In summary, in the heating device of the present invention, the lamp tube is disposed in the outer casing, the support member and the spacer are disposed on the lamp tube, and the blocking member is disposed on the spacer. Thereby, the substrate can be placed on the support and heated by the thermal energy provided by the lamp, and the spacer can prevent the substrate from contacting the lamp tube, and the portion on the substrate that is easily overheated can block part of the thermal energy by the blocking member. Wherein, the shape and material of the spacer allow most of the thermal energy to be transferred to the substrate, and part of the thermal energy is absorbed by the blocking member to adjust the local heating degree of the substrate. Thereby, the heating device of the present invention is suitable for uniformly heating the substrate so that the heated substrate has a good overall temperature uniformity.
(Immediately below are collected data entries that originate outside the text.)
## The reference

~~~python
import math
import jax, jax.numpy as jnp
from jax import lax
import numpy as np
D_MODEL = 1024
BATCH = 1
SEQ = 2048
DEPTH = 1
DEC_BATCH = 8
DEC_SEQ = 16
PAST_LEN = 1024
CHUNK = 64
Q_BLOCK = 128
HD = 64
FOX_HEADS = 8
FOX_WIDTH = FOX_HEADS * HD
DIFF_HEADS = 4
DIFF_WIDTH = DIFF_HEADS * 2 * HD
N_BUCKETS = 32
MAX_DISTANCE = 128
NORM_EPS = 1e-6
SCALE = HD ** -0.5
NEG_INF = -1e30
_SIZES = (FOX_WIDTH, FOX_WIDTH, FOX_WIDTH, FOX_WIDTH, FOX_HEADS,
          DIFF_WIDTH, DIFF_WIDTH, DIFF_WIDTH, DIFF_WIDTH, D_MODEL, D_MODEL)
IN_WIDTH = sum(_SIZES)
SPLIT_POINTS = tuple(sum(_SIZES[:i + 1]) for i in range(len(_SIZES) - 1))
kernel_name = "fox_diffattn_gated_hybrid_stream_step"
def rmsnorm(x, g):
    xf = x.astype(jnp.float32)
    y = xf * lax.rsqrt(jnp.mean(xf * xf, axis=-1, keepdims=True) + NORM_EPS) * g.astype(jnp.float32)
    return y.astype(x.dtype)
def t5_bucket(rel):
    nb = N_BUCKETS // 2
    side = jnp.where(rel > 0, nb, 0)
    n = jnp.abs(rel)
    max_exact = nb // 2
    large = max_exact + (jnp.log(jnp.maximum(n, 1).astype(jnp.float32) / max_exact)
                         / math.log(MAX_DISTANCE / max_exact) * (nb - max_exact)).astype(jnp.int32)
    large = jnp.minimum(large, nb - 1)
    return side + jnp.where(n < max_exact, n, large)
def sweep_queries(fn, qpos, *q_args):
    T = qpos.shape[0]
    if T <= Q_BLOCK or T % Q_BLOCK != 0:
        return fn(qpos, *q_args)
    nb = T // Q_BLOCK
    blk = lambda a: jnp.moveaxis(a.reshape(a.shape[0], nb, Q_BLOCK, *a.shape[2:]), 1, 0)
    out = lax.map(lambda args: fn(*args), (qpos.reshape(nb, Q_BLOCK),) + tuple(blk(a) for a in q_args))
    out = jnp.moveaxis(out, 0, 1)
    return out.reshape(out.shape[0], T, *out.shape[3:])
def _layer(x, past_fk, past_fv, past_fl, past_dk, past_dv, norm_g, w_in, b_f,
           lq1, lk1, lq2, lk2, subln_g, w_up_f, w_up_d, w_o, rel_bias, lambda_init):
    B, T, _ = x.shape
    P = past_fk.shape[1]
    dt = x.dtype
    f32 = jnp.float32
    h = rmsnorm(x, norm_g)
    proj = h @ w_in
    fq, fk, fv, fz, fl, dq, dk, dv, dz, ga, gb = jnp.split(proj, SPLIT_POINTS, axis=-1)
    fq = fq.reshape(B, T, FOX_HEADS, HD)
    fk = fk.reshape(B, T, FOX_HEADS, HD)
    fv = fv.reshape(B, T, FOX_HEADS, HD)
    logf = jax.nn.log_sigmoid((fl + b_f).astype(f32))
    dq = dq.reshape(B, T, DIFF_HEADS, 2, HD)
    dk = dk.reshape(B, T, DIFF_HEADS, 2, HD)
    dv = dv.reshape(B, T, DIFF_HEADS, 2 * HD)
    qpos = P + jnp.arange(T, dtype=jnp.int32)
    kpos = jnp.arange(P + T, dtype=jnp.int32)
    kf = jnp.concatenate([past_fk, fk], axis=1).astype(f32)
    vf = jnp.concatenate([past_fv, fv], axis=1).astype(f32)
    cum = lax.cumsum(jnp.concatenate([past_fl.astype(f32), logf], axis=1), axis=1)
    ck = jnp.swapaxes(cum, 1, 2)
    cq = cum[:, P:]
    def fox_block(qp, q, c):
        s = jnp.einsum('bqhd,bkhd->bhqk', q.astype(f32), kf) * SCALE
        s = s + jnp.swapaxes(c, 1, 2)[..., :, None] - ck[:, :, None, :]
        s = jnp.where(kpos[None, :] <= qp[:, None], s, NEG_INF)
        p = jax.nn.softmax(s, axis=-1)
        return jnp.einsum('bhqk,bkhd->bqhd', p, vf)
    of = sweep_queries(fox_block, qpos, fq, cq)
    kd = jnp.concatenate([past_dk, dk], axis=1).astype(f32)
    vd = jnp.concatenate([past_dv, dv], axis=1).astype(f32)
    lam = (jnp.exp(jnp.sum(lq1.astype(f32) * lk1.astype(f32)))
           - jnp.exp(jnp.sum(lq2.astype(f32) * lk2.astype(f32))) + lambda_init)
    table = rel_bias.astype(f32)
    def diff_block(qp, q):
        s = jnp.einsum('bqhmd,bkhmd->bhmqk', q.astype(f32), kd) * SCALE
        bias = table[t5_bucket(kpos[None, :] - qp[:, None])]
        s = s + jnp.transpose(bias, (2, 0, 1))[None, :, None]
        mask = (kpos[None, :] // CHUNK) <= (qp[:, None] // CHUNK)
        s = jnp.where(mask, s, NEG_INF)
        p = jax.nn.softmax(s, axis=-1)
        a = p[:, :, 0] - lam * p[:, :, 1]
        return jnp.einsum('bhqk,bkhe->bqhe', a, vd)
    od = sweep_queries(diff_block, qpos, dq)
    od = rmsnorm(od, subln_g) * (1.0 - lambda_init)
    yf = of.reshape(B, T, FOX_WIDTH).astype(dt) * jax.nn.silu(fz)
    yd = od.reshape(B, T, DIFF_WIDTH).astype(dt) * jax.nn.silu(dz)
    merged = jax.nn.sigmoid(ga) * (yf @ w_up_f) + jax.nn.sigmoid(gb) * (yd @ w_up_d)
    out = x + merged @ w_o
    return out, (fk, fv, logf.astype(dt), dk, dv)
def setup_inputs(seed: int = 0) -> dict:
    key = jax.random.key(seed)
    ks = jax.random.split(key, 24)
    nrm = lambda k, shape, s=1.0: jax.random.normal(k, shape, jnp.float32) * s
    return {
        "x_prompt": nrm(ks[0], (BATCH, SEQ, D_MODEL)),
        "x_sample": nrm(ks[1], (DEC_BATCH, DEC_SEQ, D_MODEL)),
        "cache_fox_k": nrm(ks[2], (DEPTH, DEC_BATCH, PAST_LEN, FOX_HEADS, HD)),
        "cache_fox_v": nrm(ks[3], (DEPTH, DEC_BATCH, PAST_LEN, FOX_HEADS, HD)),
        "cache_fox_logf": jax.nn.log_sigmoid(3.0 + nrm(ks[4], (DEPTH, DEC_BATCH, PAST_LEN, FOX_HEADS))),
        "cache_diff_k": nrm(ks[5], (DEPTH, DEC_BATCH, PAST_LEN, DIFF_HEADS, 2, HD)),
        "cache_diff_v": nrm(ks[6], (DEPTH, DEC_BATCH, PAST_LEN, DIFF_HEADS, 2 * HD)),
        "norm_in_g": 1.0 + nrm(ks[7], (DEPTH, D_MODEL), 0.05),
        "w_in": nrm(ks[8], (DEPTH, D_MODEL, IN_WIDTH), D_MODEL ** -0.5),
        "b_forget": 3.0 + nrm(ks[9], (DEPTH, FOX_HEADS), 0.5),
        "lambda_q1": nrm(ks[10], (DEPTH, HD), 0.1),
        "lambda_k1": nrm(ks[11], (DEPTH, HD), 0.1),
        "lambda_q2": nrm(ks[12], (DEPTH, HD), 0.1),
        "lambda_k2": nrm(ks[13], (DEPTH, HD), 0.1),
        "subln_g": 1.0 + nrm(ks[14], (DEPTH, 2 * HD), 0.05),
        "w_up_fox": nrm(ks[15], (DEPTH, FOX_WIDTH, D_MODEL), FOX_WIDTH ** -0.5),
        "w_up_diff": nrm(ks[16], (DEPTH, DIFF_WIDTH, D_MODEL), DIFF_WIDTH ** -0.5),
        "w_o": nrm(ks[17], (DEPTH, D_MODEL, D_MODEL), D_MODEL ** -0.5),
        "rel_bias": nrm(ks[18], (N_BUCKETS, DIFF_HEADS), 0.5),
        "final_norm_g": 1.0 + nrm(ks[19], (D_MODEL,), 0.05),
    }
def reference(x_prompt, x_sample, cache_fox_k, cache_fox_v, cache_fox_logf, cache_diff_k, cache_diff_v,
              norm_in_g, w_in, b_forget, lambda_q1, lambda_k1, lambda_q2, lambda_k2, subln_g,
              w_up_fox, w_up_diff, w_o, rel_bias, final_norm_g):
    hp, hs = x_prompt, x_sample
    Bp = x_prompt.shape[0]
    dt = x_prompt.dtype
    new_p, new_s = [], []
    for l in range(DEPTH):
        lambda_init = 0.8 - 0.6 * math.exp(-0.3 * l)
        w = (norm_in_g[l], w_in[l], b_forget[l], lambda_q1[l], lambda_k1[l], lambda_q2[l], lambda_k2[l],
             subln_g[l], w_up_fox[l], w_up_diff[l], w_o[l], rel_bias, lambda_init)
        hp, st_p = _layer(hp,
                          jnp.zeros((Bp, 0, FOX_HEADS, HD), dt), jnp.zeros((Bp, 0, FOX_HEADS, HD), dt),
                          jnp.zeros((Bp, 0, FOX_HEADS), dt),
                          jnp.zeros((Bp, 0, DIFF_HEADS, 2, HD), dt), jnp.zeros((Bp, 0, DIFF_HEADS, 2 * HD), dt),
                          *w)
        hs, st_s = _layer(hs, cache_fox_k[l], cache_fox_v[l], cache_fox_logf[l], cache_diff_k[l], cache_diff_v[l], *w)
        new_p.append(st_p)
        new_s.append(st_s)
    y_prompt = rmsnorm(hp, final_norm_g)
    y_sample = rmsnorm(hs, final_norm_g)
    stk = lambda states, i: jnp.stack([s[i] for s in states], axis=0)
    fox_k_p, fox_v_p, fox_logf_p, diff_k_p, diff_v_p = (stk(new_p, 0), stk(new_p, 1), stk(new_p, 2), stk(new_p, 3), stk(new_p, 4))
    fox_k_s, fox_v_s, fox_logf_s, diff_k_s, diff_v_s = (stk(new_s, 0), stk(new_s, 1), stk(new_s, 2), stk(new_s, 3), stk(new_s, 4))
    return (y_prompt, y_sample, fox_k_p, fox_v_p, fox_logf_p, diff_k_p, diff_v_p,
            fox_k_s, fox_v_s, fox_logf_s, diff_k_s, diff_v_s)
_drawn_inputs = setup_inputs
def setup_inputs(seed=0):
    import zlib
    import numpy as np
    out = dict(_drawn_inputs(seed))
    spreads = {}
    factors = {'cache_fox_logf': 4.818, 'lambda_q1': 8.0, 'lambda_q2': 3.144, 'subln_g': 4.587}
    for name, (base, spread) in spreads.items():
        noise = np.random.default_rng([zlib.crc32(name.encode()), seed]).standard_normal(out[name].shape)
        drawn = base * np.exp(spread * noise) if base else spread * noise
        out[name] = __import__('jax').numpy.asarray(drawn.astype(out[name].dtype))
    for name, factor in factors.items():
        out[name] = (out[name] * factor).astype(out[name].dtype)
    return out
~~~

Although the present invention has been disclosed in the above embodiments, it is not intended to limit the present invention, and any one of ordinary skill in the art can make some changes and refinements without departing from the spirit and scope of the present invention. The scope of the invention is defined by the scope of the appended claims.

100‧‧‧ heating device

100a to 100c‧‧‧ heating module

110‧‧‧Shell

120‧‧‧Light tube

130‧‧‧Isolation

140a, 140b‧‧‧blocking parts

150‧‧‧Support

Claims (10)

A heating device adapted to uniformly heat a substrate, the heating device comprising: a casing; a plurality of lamps disposed in the casing and providing a thermal energy; a support member disposed on the inner side of the casing and located at the On the light tube, the substrate is adapted to be placed on the support member; a spacer is disposed on the light tubes to isolate the light tubes from the substrate, and the thermal energy passes through the light tubes The spacer is transferred to the substrate; and at least one blocking member is disposed on the spacer to block a portion of the thermal energy transfer to a portion of the substrate. The heating device of claim 1, wherein the spacer comprises a spacer through which the thermal energy is transferred to the substrate. The heating device of claim 2, wherein the material of the insulation net comprises metal. The heating device of claim 1, wherein the spacer comprises a spacer through which the thermal energy is transferred to the substrate. The heating device of claim 4, wherein the material of the separator comprises quartz. The heating device of claim 1, wherein the material of the blocking member comprises a metal. The heating device of claim 1, wherein the lamps have the same size specifications. The heating device of claim 1, wherein the heat energy provided by the lamps passes through the spacer after the amount of heat loss is smaller than the heat energy provided by the lamps passes through the blocking member. After a loss. The heating device of claim 1, wherein each of the lamps comprises an infrared light tube, wherein the lamps provide the thermal energy by emitting infrared light. The heating device of claim 1, wherein the lamps correspond to at least two heating modules, and the heating modules are adapted to be independently assembled into or detached from the housing.